Raw data
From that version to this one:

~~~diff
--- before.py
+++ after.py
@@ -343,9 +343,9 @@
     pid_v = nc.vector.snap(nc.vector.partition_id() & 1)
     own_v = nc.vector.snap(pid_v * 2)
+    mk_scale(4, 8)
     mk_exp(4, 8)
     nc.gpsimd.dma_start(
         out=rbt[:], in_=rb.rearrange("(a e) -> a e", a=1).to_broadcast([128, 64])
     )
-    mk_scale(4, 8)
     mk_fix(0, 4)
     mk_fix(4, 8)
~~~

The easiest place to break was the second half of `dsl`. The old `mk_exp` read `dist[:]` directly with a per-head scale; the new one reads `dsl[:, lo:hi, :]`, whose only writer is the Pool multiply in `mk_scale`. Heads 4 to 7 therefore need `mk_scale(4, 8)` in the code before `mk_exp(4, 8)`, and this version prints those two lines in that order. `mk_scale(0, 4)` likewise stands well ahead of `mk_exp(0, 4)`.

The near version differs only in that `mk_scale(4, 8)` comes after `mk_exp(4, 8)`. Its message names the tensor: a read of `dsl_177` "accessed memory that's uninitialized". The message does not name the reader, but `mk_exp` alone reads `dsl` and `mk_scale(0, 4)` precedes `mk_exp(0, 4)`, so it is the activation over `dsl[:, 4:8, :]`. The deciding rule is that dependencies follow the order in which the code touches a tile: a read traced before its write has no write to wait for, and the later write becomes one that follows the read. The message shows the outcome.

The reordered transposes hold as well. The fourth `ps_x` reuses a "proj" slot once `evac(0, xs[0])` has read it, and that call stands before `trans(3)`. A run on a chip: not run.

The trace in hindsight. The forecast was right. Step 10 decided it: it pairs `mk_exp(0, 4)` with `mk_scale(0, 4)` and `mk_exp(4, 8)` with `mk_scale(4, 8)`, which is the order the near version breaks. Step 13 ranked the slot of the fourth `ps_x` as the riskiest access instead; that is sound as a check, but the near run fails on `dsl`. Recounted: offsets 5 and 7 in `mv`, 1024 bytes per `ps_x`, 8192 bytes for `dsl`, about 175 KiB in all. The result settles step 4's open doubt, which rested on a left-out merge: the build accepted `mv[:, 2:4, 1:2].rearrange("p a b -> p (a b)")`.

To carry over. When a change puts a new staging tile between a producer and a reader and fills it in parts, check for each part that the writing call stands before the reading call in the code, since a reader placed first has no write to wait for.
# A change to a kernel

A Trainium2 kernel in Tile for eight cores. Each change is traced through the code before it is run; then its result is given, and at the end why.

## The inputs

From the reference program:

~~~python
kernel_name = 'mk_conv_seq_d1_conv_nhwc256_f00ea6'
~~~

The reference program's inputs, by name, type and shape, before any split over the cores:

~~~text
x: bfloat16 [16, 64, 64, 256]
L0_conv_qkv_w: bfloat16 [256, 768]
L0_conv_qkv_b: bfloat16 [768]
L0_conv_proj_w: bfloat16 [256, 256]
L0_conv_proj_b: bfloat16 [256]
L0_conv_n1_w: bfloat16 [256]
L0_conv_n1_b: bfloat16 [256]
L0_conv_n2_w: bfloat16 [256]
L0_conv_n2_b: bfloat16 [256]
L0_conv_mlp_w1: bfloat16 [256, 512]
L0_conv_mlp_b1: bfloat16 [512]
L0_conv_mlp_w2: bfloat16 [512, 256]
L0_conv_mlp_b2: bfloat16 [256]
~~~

Work to be completed
The answer must hold only the lines from the first line of the data through the line bearing "mk_fix(0, 4)", returned exactly.

Solved exercise
From that version to this one:

~~~diff
--- before.py
+++ after.py
@@ -343,9 +343,9 @@
     pid_v = nc.vector.snap(nc.vector.partition_id() & 1)
     own_v = nc.vector.snap(pid_v * 2)
+    mk_scale(4, 8)
     mk_exp(4, 8)
     nc.gpsimd.dma_start(
         out=rbt[:], in_=rb.rearrange("(a e) -> a e", a=1).to_broadcast([128, 64])
     )
-    mk_scale(4, 8)
     mk_fix(0, 4)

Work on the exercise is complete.